Je ne sais pas si c’est le « Êtes-vous humain ? » ou le « Juste pour vérifier » qui prête le plus à sourire. Spontanément, la question paraît aussi absurde que de demander « tu dors ? » à quelqu’un qui dort. En effet, qui d’autre qu’un humain pourrait dire qu’il est humain, a fortiori à un écran d’ordinateur ?
Quoiqu’il en soit, si je veux me connecter à mon compte Twitter, j’ai tout intérêt à la prouver correctement, mon « humanité » ! Comment ? En réécrivant les mots indiqués ci-dessous dans la case prévue à cet effet. Attention, chaque détail compte : minuscule/majuscule, espacement, ponctuation…
Ce test, qui apparaît fréquemment au moment de se connecter à un compte ou d’envoyer un message, porte un nom : CAPTCHA. Le mot vient de « capture » prononcé à l’américaine ou encore de « capture character » [1]. C’est aussi le rétroacronyme [2] de « Completely Automated Public Turing test to Tell Computers and Humans Apart » [3]. Voilà pour les présentations.
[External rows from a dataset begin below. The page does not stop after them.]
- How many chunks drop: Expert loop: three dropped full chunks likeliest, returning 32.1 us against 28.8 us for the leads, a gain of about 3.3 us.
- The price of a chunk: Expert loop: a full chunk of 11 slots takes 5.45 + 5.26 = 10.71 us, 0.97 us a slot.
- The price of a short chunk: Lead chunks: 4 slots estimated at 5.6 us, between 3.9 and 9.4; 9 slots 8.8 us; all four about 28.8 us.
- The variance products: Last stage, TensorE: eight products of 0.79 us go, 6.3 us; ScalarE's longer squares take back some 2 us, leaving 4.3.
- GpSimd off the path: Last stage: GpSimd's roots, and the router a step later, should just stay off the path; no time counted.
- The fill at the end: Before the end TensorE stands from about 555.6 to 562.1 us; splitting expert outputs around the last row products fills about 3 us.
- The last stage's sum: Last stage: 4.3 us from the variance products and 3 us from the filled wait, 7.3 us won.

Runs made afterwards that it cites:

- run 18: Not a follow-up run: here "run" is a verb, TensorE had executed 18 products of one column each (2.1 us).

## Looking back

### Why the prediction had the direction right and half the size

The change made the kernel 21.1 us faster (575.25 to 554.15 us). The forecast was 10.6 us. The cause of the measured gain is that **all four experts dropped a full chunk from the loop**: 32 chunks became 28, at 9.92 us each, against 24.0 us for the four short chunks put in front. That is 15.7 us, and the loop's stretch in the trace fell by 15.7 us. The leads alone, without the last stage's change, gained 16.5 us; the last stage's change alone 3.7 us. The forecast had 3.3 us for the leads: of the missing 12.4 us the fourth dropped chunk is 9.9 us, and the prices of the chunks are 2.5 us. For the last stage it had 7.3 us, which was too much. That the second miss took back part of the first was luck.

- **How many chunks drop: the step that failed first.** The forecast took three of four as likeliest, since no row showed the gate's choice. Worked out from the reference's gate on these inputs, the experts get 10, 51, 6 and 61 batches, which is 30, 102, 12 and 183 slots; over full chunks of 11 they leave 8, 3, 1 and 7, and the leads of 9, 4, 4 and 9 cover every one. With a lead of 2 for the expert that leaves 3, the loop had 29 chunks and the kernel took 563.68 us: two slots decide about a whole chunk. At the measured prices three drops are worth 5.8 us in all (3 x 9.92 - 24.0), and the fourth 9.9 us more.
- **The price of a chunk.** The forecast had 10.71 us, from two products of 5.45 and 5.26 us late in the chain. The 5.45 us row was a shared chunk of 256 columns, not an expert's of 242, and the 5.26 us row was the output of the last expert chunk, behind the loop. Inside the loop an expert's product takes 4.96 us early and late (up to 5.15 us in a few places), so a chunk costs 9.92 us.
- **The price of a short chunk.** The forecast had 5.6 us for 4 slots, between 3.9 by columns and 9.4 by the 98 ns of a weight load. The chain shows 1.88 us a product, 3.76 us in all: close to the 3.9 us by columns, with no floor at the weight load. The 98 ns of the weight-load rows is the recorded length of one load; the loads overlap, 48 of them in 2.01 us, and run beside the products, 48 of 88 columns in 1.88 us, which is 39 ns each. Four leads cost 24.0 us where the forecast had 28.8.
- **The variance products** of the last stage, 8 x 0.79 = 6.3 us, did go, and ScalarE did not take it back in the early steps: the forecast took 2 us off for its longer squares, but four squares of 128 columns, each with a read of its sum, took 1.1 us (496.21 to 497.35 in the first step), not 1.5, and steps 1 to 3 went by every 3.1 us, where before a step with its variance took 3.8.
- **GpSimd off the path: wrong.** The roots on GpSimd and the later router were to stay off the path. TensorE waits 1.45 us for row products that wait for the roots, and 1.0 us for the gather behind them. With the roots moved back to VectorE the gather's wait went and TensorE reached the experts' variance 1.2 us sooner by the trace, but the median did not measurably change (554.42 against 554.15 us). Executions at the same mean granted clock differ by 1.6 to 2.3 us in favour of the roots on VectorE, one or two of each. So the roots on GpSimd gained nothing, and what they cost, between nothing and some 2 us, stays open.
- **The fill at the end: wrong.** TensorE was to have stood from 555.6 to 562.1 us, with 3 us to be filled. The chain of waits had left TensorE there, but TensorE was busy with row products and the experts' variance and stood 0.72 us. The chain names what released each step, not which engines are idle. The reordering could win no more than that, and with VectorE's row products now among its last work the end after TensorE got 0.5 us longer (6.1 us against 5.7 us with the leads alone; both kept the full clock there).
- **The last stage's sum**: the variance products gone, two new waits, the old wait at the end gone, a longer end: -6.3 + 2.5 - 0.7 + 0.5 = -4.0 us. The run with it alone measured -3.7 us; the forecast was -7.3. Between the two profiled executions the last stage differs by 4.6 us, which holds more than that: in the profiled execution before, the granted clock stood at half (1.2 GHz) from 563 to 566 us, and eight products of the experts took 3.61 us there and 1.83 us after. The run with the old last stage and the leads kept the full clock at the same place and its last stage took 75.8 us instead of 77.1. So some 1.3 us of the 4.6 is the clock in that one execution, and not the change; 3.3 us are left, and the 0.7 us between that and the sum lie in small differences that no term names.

Si dans notre exemple, il faut reproduire deux mots (le second étant bien plus avenant que le premier), d’autres configurations n’en proposent qu’un seul. Mais rien n’y fait, je dois souvent m’y reprendre à plusieurs fois. J’ai pourtant 10 sur 10 aux deux yeux. Dois-je en conclure que je ne suis pas totalement humaine ?
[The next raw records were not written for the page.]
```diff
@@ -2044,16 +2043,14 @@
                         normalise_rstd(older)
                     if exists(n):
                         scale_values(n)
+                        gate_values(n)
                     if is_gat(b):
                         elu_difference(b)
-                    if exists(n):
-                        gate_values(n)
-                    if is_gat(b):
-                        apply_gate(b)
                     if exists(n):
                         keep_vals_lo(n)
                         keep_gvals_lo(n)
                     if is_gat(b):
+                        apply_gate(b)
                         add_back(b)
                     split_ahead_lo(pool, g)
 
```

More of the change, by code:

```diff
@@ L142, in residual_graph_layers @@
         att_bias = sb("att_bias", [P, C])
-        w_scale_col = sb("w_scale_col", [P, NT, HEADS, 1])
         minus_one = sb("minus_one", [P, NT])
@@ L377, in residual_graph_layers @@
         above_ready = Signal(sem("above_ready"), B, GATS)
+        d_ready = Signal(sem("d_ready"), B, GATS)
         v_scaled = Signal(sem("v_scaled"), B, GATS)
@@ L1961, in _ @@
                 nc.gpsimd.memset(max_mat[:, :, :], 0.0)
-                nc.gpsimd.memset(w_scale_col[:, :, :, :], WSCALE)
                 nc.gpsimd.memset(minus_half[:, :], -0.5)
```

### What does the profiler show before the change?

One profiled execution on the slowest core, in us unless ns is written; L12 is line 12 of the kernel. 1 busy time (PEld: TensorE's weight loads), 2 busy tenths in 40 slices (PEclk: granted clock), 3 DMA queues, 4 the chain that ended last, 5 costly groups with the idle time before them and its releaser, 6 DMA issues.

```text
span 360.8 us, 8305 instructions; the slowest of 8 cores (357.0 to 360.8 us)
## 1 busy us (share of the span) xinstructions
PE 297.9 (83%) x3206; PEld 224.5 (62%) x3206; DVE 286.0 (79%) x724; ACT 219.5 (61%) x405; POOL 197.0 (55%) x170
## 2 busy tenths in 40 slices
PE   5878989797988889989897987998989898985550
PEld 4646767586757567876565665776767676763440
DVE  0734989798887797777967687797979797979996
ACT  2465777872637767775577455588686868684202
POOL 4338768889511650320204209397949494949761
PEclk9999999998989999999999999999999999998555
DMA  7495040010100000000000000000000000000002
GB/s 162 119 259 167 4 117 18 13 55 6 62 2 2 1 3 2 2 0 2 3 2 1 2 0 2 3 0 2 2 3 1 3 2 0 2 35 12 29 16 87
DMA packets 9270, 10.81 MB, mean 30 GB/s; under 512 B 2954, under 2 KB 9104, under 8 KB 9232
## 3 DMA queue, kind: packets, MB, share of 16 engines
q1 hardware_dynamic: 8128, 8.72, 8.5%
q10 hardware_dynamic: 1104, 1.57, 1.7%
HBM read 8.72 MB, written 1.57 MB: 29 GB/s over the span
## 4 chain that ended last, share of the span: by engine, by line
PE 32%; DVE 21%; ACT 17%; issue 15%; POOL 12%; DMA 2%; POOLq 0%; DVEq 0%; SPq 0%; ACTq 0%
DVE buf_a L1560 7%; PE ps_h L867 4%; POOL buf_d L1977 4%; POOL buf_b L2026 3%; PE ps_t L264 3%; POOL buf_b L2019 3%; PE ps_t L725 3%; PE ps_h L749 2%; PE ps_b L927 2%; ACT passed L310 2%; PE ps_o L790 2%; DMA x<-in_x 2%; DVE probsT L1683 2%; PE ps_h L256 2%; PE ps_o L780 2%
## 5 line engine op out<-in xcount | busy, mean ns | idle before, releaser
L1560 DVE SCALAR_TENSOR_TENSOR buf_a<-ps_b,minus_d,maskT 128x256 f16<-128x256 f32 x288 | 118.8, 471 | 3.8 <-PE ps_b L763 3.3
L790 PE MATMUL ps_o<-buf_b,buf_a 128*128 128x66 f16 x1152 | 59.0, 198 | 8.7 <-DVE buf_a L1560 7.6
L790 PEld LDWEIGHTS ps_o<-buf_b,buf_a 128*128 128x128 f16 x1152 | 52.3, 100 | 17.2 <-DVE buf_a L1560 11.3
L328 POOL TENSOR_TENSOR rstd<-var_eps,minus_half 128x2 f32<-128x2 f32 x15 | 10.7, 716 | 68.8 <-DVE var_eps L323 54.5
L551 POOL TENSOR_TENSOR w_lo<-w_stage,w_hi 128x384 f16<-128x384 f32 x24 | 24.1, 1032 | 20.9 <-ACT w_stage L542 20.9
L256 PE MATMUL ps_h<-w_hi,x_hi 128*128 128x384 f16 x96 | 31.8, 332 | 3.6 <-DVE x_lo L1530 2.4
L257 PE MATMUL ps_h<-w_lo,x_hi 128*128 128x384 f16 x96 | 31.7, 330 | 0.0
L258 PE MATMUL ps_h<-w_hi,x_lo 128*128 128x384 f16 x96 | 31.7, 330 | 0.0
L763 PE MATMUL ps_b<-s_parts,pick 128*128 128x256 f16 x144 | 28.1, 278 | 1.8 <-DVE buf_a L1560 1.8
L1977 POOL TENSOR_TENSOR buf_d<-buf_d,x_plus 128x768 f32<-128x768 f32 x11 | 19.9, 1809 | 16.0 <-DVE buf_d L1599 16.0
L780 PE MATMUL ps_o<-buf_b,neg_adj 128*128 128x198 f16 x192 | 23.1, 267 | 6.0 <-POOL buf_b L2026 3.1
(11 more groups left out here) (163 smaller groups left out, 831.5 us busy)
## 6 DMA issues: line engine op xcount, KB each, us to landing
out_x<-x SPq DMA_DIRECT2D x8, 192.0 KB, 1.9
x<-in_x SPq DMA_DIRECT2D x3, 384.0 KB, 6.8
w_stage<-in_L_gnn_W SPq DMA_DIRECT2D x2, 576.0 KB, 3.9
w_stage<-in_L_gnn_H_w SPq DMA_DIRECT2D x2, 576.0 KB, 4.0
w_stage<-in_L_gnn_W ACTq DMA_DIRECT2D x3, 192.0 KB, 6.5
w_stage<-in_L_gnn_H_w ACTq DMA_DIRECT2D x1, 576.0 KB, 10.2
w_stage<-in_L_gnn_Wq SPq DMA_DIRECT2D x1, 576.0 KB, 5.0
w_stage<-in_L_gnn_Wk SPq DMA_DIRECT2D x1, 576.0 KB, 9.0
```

J’ironise, mais dans les faits ce test est aussi énervant qu’utile. Car ce n’est pas avec un chat qui déambule sur votre clavier ou avec un survivant du crash de Roswell que l’on craint de vous confondre, mais avec un robot. Oui, un robot ! Alors, attention, quand je dis robot, je ne parle pas des robots humanoïdes comme dans le film avec Will Smith ni des robots ménagers qui touillent et qui aspirent. Non, là je parle de robots informatiques, qui se connectent et interagissent avec nos serveurs, exactement comme le ferait un humain. La complexité de l’algorithme à l’origine du captcha est censée leur barrer la route. Pourquoi ? Parce qu’ils peuvent transmettre des virus, et dans le cadre des messageries, envoyer des « spams », vous savez, ces courriers répétitifs et ultra-personnalisés qui vous proposent notamment de vous faire agrandir le pénis alors que vous êtes une femme…
À croire que le système n’est pas si infaillible qu’il n’y paraît. C’est la raison pour laquelle les informaticiens s’évertuent à distendre, à tordre, à flouter, à barrer, à imbriquer encore davantage les lettres jusqu’à les rendre illisibles par les pauvres mortels que nous sommes. Et si seulement le mot voulait dire quelque chose, on pourrait essayer la technique du pendu ! Or, non seulement ce n’est pas du français, mais ça ne signifie rien de particulier en anglais. Normal, ils sont formés de manière aléatoire. Car sauf erreur de ma part, « heyzesp » n’existe pas et – coïncidence – « Louth » est vaguement un comté du Nord-Est de l’Irlande.
Jusqu’où ira-t-on pour déjouer ces robots malveillants ? La nouvelle « mode » consiste à demander à l’utilisateur de faire une opération mathématique. Bon d’accord, il ne s’agit pas (pour l’instant) d’effectuer une multiplication à 3 chiffres, mais quand bien même on ne saurait pas additionner 2 + 2, est-ce une raison valable pour se voir refuser l’accès à un service web ?
[1] En français, « capture de caractères ».
[2] Un acronyme est un sigle que l’on prononce comme un mot normal, c’est-à-dire sans détacher chaque lettre (ex : ovni pour « objet volant non identifié »). La rétroacronymie est le fait d’interpréter un mot comme un acronyme, alors que celui-ci n’en est pas un à l’origine, ou alors de donner un nouveau sens à un acronyme existant (ex : SOS, choisi comme un signal de détresse facilement reconnaissable en code Morse, a été réinterprété en « save our souls »/« sauvez nos âmes »).
[3] En français, « test public de Turing complètement automatique ayant pour but de différencier les humains des ordinateurs.
Tu sais beaucoup de blogueuses et de blogueurs s’en trouvent fort désolés d’avoir recours à ces codes de sécurité , j’en discutais récemment avec une blogueuse qui trouve cela comme tu le sous entends à juste titre deshumanisant.